(Available records begins)
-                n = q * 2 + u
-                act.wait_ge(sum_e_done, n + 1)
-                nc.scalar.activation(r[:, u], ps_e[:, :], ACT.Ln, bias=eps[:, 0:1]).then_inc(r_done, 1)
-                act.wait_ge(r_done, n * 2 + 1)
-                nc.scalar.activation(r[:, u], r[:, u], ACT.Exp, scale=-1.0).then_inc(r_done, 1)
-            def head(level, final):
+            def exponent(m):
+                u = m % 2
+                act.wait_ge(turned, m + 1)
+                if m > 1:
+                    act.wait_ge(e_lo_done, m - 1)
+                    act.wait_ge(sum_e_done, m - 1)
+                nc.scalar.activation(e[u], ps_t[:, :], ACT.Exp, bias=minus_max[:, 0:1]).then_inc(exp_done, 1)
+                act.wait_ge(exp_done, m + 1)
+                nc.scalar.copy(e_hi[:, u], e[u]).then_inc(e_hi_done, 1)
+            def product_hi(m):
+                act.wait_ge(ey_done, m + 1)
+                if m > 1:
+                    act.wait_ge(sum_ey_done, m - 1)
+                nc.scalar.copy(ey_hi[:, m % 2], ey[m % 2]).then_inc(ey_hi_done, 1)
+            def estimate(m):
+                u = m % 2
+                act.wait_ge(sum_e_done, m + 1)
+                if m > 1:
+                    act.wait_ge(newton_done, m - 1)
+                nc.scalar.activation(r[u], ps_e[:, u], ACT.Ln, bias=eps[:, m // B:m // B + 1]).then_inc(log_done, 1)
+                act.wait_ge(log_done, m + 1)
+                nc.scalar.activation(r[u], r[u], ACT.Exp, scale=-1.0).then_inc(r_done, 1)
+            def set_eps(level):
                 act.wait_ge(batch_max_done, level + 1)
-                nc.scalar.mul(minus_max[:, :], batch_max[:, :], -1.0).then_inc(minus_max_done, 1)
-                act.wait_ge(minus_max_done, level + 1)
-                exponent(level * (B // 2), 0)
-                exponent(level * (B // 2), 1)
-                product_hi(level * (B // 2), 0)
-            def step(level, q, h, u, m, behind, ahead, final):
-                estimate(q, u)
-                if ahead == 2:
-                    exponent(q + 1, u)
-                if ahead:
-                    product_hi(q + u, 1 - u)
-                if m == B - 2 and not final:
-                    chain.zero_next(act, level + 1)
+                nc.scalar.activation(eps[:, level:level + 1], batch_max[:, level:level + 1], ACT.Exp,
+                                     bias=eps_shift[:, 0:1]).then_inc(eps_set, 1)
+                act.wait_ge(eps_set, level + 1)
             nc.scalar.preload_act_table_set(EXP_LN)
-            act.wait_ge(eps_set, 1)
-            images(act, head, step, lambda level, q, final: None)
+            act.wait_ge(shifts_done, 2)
(Available records ends)
Everything from the line with "act.wait_ge(log_done, m + 1)" down to the last line of the data above should be returned exactly, with both ends kept and nothing added.

- **Written answer**:
+                act.wait_ge(log_done, m + 1)
+                nc.scalar.activation(r[u], r[u], ACT.Exp, scale=-1.0).then_inc(r_done, 1)
+            def set_eps(level):
                 act.wait_ge(batch_max_done, level + 1)
-                nc.scalar.mul(minus_max[:, :], batch_max[:, :], -1.0).then_inc(minus_max_done, 1)
-                act.wait_ge(minus_max_done, level + 1)
-                exponent(level * (B // 2), 0)
-                exponent(level * (B // 2), 1)
-                product_hi(level * (B // 2), 0)
-            def step(level, q, h, u, m, behind, ahead, final):
-                estimate(q, u)
-                if ahead == 2:
-                    exponent(q + 1, u)
-                if ahead:
-                    product_hi(q + u, 1 - u)
-                if m == B - 2 and not final:
-                    chain.zero_next(act, level + 1)
+                nc.scalar.activation(eps[:, level:level + 1], batch_max[:, level:level + 1], ACT.Exp,
+                                     bias=eps_shift[:, 0:1]).then_inc(eps_set, 1)
+                act.wait_ge(eps_set, level + 1)
             nc.scalar.preload_act_table_set(EXP_LN)
-            act.wait_ge(eps_set, 1)
-            images(act, head, step, lambda level, q, final: None)
+            act.wait_ge(shifts_done, 2)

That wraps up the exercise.